The answer must be every line of the records below that contains the word "attention", copied out.

Segment Start: Material supplied

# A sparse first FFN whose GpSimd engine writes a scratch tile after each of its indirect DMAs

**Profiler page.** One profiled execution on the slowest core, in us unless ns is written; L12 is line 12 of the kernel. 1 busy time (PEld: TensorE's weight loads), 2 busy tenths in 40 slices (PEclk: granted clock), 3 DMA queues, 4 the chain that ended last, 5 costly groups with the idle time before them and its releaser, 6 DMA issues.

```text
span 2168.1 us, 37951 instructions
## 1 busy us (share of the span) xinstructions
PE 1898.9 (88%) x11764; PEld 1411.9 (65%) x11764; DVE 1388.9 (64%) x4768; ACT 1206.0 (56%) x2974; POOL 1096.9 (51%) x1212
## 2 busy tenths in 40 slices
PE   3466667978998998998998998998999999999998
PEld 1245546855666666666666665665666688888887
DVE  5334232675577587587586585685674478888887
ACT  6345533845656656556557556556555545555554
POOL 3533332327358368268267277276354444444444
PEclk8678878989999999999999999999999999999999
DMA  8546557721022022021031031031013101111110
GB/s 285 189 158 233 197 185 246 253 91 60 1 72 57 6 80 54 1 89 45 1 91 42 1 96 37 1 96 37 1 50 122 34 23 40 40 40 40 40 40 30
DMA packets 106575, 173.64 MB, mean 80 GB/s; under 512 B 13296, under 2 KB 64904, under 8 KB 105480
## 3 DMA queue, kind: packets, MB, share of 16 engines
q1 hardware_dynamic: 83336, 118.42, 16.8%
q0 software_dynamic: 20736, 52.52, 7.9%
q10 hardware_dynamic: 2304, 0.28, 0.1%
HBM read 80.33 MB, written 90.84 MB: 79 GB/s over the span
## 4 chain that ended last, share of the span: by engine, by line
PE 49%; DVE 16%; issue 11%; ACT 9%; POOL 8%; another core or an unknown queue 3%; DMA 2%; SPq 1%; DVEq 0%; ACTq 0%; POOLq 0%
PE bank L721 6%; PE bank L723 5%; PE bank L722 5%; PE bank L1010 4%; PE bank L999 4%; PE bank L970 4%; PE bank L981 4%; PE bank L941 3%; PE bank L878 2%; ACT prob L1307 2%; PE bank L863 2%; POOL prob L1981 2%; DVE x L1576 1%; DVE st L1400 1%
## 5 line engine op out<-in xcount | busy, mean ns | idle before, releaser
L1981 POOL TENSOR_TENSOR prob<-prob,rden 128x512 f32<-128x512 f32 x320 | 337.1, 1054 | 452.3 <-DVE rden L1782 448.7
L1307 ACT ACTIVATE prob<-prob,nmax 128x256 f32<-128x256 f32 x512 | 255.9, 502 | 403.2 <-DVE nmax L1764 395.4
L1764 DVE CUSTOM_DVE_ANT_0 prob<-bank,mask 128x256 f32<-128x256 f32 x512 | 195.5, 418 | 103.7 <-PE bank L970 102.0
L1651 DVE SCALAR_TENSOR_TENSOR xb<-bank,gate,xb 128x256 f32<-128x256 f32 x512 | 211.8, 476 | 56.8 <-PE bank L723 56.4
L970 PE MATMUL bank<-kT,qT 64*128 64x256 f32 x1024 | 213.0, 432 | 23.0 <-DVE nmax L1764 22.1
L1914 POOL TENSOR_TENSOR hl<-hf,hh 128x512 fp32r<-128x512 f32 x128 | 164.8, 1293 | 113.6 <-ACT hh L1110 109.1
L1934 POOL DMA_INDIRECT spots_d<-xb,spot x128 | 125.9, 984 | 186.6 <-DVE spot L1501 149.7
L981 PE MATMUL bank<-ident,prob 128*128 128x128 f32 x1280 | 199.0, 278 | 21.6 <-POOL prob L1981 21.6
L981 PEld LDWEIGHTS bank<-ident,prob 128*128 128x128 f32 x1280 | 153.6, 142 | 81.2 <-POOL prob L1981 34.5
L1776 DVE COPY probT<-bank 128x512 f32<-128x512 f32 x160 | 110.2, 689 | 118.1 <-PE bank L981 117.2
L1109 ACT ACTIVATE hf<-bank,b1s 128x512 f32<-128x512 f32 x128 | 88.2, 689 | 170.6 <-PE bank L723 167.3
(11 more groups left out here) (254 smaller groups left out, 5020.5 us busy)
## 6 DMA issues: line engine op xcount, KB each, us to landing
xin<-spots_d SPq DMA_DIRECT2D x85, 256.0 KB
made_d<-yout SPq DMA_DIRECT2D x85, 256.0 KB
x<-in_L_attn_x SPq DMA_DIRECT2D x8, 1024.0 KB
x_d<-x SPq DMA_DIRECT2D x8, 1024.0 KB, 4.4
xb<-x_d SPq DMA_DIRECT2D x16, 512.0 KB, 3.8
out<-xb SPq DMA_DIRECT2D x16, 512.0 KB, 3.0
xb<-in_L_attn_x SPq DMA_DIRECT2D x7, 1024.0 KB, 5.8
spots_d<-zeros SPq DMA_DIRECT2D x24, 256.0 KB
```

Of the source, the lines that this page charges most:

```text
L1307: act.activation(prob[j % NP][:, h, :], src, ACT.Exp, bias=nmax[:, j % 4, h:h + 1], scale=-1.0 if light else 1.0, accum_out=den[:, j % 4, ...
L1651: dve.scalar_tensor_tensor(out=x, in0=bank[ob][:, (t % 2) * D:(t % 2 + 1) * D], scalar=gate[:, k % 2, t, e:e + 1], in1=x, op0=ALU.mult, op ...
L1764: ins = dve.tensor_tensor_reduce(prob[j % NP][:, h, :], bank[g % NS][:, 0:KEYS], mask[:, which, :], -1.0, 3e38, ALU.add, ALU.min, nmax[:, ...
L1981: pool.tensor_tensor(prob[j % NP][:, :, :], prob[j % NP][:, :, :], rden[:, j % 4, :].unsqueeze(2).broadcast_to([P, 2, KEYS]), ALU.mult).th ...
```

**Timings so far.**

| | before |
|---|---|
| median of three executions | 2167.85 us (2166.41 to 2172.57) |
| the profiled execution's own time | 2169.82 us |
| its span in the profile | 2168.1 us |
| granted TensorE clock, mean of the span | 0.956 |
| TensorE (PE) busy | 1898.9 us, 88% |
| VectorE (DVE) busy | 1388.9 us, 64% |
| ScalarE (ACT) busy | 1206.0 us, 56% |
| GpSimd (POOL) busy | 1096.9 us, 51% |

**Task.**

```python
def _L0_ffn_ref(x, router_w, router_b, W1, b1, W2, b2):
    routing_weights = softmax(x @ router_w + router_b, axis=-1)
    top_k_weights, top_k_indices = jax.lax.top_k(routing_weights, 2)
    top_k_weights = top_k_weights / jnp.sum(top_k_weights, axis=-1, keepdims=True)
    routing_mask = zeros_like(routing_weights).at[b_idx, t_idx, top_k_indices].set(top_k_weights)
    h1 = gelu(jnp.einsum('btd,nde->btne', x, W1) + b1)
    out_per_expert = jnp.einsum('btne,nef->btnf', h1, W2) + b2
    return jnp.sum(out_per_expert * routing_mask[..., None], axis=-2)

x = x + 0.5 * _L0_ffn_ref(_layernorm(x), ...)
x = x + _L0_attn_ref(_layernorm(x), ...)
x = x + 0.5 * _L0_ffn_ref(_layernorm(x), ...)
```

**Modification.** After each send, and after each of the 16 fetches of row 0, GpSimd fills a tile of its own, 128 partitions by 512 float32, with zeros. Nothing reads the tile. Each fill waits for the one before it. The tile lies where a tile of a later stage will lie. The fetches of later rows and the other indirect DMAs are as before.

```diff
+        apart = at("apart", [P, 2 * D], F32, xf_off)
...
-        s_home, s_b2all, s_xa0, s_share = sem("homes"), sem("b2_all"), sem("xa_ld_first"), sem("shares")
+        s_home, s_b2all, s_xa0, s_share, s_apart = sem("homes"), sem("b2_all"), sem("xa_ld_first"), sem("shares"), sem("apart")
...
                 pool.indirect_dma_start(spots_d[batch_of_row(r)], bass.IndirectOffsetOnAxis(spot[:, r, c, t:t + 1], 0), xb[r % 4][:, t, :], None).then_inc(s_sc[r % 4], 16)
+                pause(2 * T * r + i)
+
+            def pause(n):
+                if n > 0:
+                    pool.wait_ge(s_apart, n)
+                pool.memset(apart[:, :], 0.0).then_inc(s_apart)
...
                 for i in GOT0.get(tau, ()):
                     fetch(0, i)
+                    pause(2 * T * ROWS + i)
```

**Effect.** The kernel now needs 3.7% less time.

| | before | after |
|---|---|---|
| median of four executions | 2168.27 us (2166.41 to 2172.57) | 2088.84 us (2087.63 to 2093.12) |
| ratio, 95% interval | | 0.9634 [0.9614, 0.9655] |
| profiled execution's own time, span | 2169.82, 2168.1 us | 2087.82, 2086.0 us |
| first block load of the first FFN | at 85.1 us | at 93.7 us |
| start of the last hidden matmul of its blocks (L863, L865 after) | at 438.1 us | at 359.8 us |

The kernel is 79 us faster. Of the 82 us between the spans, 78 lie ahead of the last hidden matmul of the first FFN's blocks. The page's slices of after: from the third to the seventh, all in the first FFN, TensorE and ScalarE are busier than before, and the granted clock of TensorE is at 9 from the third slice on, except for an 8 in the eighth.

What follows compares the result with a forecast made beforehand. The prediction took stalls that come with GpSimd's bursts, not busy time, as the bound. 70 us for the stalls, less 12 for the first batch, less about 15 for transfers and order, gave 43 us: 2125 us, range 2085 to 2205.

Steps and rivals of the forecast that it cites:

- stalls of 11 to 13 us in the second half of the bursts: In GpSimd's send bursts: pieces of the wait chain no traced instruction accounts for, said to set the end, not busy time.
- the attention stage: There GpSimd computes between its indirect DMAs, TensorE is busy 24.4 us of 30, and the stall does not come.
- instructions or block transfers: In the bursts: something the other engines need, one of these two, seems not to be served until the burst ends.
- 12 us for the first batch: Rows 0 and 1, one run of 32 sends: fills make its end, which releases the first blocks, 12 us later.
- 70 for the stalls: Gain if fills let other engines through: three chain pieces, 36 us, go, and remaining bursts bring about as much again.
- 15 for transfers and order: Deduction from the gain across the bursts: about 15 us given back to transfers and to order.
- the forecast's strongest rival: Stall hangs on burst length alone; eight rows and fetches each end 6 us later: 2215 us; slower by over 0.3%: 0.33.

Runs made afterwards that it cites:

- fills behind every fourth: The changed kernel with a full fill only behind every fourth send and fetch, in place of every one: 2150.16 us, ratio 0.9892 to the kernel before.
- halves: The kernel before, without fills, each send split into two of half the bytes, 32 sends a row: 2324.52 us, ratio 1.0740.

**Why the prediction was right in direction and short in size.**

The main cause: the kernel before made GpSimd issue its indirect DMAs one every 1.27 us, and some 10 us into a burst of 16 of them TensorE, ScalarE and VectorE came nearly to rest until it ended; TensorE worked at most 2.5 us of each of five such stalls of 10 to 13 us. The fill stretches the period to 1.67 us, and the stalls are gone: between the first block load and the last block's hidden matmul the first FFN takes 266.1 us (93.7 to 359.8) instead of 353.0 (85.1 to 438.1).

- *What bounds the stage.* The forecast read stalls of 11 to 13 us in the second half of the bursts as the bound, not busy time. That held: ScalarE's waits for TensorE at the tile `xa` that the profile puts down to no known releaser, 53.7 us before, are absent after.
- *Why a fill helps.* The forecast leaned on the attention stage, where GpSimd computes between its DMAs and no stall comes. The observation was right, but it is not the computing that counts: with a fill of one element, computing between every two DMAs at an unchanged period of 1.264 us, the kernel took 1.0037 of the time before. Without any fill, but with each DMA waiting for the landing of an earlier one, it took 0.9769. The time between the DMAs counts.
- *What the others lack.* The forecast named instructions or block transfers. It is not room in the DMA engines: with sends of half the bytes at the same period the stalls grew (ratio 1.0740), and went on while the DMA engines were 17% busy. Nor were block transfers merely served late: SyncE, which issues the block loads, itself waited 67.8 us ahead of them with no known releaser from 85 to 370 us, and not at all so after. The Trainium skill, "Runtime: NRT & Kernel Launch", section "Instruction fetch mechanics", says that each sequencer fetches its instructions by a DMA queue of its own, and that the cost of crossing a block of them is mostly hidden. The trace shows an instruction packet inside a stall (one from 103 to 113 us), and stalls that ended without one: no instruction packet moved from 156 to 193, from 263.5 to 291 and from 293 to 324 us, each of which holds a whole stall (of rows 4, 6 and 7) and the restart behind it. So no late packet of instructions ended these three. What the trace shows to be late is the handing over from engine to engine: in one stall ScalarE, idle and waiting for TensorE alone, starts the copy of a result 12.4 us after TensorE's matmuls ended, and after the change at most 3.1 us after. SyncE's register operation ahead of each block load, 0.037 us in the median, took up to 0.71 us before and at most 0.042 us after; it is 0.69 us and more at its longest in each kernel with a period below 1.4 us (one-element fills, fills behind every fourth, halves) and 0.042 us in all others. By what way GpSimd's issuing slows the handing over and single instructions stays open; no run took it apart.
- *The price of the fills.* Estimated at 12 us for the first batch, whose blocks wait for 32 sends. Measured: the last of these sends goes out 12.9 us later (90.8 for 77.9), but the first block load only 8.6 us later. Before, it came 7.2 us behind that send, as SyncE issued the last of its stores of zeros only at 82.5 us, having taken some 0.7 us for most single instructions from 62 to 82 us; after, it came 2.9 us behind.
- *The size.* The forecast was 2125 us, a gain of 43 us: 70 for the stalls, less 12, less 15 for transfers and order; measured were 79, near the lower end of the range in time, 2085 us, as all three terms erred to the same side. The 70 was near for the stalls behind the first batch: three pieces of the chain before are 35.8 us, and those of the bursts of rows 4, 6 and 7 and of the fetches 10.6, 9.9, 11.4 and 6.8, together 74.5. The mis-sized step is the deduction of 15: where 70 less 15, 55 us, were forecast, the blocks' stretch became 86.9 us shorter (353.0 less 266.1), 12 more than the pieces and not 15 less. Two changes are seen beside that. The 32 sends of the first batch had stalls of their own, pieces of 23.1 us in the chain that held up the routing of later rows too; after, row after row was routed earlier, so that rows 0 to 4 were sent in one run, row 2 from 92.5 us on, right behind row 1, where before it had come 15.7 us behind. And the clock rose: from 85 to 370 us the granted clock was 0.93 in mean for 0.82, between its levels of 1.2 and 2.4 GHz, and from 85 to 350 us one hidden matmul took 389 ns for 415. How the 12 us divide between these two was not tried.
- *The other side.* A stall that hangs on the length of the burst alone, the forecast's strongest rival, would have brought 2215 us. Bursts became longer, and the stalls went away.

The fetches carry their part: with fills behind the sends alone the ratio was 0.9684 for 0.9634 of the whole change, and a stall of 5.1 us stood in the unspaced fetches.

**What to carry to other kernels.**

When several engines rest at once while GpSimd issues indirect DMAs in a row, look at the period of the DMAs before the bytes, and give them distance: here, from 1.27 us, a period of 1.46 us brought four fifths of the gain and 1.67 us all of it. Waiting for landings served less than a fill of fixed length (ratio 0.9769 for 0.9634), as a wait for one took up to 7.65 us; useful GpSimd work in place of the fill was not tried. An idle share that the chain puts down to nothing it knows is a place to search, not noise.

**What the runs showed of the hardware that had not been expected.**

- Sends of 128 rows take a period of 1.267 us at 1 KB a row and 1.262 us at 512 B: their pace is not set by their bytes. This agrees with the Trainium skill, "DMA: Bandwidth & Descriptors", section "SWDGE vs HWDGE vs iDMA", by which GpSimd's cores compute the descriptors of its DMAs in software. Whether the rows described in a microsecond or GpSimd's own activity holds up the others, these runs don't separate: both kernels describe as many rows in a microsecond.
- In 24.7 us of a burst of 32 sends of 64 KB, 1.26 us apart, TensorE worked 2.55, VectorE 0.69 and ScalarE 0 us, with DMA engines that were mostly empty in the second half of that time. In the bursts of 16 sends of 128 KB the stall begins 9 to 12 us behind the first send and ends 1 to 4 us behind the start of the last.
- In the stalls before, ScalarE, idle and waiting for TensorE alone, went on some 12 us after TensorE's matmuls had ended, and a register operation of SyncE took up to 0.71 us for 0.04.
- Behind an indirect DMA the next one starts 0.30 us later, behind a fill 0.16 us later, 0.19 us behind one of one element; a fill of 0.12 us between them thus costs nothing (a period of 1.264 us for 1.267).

Segment End: Material supplied

(Output):
- the attention stage: There GpSimd computes between its indirect DMAs, TensorE is busy 24.4 us of 30, and the stall does not come.
- *Why a fill helps.* The forecast leaned on the attention stage, where GpSimd computes between its DMAs and no stall comes. The observation was right, but it is not the computing that counts: with a fill of one element, computing between every two DMAs at an unchanged period of 1.264 us, the kernel took 1.0037 of the time before. Without any fill, but with each DMA waiting for the landing of an earlier one, it took 0.9769. The time between the DMAs counts.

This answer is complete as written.